What is needed - The required output is the line containing "pe.wait_ge(table_ready, 1)" followed by every later line through the end of the data, all reproduced exactly.

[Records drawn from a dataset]
◆ ◆ ◆ ◆ ◆ ◆ ◆

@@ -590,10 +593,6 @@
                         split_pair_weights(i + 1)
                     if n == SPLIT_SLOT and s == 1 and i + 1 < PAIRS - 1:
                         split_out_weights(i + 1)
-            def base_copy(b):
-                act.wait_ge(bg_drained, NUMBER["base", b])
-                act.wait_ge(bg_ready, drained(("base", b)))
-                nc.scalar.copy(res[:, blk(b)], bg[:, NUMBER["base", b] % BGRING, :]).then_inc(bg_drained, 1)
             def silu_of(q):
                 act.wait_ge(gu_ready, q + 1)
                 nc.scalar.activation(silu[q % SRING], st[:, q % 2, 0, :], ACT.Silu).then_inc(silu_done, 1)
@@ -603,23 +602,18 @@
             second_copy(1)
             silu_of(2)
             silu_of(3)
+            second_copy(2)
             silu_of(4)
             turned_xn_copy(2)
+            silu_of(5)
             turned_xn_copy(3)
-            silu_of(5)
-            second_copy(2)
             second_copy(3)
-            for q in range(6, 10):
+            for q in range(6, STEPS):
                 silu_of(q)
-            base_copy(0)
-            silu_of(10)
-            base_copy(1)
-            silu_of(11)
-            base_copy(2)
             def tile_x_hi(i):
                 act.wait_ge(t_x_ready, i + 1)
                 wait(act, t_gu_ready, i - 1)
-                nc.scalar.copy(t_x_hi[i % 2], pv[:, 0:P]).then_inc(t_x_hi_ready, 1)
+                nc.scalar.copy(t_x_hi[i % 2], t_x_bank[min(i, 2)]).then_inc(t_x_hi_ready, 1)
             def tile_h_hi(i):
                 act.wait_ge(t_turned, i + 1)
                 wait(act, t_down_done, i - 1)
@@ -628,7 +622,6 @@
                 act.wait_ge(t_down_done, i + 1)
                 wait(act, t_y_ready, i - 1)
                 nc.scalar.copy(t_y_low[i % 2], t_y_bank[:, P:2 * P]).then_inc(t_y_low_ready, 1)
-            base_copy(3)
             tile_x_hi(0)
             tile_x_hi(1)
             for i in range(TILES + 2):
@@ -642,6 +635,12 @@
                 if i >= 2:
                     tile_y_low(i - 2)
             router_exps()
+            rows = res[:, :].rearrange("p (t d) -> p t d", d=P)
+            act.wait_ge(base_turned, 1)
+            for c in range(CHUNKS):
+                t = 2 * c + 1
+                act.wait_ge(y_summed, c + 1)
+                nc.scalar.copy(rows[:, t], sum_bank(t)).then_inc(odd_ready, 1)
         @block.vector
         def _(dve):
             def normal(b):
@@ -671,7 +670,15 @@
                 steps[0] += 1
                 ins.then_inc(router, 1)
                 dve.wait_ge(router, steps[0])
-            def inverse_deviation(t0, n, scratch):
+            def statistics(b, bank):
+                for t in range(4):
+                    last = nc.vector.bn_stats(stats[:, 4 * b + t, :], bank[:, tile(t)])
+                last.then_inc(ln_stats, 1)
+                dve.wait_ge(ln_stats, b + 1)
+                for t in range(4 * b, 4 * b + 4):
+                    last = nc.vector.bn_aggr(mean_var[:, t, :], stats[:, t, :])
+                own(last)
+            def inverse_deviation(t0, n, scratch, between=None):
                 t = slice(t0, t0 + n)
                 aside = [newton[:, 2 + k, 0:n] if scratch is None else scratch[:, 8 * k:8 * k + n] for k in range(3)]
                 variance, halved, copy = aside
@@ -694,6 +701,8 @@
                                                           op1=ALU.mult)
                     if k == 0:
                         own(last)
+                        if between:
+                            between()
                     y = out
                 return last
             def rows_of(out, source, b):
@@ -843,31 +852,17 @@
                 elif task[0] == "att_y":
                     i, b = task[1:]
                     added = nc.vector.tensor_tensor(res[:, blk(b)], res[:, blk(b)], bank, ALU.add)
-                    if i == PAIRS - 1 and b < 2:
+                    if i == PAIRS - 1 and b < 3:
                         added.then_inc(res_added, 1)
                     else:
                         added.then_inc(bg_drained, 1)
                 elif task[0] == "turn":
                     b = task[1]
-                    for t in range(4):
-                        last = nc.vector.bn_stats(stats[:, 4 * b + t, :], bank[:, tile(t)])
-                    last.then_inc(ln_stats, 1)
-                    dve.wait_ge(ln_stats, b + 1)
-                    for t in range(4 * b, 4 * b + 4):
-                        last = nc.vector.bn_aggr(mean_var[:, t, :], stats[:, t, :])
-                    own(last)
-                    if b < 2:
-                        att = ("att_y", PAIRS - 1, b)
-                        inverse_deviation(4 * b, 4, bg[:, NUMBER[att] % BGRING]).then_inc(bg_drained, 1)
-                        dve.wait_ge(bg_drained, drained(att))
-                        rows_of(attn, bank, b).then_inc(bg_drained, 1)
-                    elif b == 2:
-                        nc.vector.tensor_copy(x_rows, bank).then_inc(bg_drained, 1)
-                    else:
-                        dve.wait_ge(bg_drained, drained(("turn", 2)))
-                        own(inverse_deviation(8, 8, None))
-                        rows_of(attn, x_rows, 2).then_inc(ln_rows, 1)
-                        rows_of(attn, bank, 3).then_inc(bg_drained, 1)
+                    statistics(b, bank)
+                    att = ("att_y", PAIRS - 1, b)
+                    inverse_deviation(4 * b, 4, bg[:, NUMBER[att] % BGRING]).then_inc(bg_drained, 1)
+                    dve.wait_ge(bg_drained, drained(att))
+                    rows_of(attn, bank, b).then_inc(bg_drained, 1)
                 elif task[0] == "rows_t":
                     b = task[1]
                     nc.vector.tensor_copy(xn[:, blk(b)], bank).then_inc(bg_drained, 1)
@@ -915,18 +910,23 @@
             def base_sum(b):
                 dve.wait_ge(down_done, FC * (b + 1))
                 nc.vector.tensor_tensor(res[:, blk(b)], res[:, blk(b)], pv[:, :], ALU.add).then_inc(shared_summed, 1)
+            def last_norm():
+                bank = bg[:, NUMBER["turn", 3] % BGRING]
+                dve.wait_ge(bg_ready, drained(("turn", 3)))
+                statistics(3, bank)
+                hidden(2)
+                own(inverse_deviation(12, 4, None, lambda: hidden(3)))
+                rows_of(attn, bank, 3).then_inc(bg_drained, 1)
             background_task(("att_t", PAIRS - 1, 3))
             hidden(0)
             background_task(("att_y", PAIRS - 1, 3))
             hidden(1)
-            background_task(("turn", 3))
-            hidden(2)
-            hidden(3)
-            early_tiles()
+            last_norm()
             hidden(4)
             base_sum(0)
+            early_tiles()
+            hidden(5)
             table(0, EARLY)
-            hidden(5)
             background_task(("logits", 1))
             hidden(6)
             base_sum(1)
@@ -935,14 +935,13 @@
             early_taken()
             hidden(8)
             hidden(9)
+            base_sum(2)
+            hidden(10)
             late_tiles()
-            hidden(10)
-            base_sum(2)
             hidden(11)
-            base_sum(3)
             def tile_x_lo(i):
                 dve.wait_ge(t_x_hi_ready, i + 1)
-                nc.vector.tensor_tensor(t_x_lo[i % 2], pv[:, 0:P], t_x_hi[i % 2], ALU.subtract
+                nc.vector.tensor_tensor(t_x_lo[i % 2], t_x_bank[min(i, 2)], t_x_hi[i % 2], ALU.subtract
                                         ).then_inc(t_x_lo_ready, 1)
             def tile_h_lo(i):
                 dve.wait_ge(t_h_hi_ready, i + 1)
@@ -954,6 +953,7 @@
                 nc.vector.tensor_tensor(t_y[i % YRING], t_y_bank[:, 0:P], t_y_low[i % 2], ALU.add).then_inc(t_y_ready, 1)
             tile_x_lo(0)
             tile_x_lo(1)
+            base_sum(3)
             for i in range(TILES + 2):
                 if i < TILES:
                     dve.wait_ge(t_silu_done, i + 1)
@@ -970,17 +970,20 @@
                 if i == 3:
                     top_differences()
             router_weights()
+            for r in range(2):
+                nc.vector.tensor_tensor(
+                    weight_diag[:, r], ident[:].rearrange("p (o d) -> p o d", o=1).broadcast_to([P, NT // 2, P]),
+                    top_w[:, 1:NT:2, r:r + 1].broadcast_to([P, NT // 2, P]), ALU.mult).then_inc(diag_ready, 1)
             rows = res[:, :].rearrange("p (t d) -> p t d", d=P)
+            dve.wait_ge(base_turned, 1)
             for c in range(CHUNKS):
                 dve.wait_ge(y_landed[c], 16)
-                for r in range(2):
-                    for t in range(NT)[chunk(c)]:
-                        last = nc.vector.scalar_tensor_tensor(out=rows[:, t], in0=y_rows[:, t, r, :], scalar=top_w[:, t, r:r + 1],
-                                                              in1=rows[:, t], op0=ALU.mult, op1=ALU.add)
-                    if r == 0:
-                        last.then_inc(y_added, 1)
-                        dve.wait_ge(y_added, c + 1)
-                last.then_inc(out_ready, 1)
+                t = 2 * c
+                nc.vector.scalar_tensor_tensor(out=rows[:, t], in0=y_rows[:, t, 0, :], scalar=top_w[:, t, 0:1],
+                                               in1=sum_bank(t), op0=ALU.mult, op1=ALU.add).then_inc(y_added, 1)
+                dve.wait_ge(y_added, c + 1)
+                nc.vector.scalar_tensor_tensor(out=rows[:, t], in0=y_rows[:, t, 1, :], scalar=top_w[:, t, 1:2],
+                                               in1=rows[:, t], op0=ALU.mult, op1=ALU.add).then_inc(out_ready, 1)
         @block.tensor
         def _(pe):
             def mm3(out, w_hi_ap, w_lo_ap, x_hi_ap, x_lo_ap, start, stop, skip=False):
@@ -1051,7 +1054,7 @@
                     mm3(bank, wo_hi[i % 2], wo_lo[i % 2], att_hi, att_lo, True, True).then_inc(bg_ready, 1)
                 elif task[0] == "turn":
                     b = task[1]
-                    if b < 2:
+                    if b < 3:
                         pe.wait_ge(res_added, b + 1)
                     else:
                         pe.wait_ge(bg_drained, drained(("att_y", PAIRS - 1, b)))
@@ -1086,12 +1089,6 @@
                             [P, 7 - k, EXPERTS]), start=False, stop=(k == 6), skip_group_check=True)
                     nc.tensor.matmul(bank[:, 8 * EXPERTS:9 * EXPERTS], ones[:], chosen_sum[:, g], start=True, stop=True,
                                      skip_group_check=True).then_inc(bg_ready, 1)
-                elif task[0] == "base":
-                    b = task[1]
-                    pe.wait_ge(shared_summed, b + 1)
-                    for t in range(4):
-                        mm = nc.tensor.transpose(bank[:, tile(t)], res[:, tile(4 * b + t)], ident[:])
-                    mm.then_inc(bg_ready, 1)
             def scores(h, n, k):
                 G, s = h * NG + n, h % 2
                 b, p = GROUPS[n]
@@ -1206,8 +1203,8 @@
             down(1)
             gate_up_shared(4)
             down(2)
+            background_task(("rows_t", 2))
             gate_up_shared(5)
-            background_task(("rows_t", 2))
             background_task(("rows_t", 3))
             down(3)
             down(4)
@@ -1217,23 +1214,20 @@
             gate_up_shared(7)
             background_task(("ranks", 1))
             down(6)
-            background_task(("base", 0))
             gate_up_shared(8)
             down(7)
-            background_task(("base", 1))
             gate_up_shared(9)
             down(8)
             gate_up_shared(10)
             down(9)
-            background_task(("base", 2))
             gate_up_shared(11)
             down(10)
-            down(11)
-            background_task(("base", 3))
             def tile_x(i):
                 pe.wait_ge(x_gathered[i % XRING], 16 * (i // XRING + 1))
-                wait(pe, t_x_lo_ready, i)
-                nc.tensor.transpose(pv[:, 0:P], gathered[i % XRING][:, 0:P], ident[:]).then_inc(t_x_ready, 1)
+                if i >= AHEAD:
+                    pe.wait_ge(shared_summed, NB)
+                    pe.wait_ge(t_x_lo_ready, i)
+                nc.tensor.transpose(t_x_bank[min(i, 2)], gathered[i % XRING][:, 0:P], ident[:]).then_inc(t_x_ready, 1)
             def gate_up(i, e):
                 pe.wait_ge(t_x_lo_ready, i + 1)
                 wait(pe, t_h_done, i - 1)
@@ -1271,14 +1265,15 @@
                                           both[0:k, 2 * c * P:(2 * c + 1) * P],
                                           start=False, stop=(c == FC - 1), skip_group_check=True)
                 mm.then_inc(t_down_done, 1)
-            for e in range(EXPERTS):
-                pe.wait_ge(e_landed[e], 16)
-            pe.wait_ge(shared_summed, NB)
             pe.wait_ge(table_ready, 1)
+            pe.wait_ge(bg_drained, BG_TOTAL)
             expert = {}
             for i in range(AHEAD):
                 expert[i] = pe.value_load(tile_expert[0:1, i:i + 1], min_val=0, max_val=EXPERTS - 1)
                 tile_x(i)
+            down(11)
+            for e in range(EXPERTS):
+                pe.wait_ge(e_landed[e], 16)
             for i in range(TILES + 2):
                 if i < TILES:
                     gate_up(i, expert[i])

◆ ◆ ◆ ◆ ◆ ◆ ◆

Answer area -
             pe.wait_ge(table_ready, 1)
+            pe.wait_ge(bg_drained, BG_TOTAL)
             expert = {}
             for i in range(AHEAD):
                 expert[i] = pe.value_load(tile_expert[0:1, i:i + 1], min_val=0, max_val=EXPERTS - 1)
                 tile_x(i)
+            down(11)
+            for e in range(EXPERTS):
+                pe.wait_ge(e_landed[e], 16)
             for i in range(TILES + 2):
                 if i < TILES:
                     gate_up(i, expert[i])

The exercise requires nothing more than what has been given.